1 - Implement a Language Identification service that returns the language code of the language in which the text is written. The provided data and test will target Spanish (ES), Portuguese (PT-PT) and English (EN)
2 - Train the system to distinguish between language variants. In this case we wish to distinguish between European Portuguese (PT-PT) and Brazilian Portuguese (PT-BR)

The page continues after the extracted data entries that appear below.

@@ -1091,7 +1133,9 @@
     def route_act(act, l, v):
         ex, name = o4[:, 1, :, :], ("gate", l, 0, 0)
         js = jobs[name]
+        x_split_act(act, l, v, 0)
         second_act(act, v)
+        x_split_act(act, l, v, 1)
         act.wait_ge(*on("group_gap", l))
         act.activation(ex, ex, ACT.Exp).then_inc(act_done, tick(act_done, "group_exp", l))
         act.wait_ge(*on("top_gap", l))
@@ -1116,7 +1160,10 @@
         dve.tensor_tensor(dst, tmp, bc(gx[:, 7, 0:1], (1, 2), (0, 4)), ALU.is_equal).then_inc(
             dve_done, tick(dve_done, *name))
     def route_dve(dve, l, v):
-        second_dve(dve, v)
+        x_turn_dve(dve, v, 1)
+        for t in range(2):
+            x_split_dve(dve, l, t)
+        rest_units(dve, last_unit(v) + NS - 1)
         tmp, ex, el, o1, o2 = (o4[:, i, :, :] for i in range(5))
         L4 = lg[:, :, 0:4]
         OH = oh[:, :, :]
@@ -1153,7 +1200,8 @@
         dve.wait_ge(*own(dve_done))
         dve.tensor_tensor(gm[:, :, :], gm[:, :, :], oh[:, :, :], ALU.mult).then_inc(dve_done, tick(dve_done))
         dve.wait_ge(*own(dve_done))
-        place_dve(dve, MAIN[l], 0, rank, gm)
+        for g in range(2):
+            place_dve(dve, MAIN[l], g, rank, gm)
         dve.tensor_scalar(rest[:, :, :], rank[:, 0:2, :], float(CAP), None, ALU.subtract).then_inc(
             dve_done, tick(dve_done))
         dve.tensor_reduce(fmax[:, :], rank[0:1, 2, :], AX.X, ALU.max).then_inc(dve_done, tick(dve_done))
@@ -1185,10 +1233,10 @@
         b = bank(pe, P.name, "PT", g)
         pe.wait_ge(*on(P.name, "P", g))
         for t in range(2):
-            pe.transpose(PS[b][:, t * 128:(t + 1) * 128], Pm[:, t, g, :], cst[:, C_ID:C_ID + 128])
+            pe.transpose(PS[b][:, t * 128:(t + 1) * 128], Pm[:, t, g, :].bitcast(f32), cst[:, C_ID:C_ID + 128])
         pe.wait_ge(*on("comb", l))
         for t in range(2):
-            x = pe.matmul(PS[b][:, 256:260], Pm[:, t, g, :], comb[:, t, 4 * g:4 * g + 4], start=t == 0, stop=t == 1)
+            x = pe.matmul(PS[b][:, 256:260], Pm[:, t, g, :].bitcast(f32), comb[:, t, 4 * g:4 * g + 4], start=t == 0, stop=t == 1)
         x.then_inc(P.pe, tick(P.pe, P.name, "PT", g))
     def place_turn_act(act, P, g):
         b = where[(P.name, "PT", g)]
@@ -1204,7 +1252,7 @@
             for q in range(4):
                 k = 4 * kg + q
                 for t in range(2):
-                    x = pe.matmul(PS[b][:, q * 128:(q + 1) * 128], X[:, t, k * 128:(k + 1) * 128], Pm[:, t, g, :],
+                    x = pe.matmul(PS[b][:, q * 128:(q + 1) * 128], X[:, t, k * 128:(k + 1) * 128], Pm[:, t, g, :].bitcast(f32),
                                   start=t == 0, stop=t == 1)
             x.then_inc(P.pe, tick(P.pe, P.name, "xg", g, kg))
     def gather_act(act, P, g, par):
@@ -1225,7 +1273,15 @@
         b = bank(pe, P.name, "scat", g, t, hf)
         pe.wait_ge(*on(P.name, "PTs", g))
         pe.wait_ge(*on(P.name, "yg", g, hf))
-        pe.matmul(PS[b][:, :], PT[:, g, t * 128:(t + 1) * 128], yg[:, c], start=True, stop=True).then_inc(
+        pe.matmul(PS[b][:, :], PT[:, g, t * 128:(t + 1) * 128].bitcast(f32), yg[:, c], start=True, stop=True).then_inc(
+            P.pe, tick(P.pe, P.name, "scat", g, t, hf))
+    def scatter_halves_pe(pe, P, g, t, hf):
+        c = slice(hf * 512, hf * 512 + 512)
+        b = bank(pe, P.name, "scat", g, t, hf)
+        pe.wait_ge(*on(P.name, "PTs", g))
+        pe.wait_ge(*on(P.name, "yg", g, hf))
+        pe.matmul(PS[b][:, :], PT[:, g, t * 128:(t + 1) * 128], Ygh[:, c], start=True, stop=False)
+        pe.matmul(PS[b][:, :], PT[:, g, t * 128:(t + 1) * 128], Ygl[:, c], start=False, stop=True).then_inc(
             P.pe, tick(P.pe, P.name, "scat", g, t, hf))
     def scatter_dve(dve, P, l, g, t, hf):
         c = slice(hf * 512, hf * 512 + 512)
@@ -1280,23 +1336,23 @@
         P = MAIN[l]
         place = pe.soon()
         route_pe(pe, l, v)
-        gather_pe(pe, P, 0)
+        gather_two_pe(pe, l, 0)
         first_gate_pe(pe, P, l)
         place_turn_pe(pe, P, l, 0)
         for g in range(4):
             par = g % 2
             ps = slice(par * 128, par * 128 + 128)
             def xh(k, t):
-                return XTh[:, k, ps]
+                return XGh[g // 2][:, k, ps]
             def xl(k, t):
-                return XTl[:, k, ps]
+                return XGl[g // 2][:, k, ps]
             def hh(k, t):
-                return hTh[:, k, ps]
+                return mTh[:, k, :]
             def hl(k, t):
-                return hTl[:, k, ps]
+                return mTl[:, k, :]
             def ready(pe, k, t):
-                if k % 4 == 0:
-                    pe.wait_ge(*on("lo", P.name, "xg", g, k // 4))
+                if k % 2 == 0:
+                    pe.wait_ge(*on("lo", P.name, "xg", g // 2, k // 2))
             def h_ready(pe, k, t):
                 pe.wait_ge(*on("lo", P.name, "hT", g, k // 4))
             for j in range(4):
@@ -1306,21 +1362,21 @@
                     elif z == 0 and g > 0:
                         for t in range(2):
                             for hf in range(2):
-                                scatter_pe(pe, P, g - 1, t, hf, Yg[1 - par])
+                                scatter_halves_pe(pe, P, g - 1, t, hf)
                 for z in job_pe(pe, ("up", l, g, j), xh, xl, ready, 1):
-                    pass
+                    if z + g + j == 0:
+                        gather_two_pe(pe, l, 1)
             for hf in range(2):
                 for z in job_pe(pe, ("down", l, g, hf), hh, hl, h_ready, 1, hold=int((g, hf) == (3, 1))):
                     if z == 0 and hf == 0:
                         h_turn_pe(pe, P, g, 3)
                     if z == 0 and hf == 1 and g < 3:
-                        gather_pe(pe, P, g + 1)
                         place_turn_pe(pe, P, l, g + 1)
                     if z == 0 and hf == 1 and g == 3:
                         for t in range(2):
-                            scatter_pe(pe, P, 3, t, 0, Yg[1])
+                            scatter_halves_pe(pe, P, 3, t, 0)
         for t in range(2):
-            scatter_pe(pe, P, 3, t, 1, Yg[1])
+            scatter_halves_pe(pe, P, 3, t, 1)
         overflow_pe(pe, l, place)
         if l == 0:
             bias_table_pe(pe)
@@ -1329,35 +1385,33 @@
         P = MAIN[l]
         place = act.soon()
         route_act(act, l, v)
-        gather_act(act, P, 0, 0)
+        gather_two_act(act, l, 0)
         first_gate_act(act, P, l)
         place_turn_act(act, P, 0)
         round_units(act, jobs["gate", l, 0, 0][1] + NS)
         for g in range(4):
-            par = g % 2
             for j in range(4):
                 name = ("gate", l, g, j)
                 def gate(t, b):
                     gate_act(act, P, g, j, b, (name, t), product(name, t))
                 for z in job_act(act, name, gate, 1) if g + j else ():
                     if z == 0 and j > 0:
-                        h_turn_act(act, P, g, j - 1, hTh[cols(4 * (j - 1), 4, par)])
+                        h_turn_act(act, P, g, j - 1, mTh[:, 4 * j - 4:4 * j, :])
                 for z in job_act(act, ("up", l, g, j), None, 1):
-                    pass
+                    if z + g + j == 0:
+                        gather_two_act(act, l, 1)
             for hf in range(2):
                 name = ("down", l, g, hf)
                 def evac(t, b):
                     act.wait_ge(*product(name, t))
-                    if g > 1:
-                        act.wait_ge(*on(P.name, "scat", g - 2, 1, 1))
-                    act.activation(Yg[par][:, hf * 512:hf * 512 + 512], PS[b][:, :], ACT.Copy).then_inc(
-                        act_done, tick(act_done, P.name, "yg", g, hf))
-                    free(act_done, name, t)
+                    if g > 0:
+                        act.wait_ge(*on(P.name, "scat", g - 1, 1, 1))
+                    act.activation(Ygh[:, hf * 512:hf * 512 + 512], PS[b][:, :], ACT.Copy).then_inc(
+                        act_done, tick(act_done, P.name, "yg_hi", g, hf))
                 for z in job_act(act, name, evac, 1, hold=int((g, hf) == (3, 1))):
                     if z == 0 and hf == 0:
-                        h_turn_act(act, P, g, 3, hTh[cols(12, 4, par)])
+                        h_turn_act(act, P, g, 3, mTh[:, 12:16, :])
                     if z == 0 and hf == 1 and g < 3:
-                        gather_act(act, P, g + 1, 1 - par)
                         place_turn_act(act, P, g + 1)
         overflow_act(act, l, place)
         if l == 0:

3 - Implement a deep learning model (recommended: a BILSTM tagger) to detect code switching (language mixture) and return both a list of tokens and a list with one language label per token. To simplify we are going to focus on English and Spanish, so you only need to return for each token either 'en', 'es' or 'other'
Before running the scripts and notebooks, install the requirements.txt.
The demo scripts task1.py
, task2.py
, and task3.py
solve the corresponding tasks.
How to run:
python task1.py input_file output_file
python task2.py input_file output_file
input_file
should be a text file with one document for a line.
output_file
will contain labels, one label for a line.
python task3.py input_file.tsv output_file
input_file.tsv
should be a .tsv or .csv file in the same format as train_data.tsv
and dev_data.tsv
in code_switching/data
.
output_file
will contain labels; in one line there will be the labels for one document, separated by commas.
demo_notebooks
folder contains notebooks corresponding to the tasks. They demonstrate how to use the models and how to evaluate their quality.
In code_switching
and langid
I provided the description of my solutions.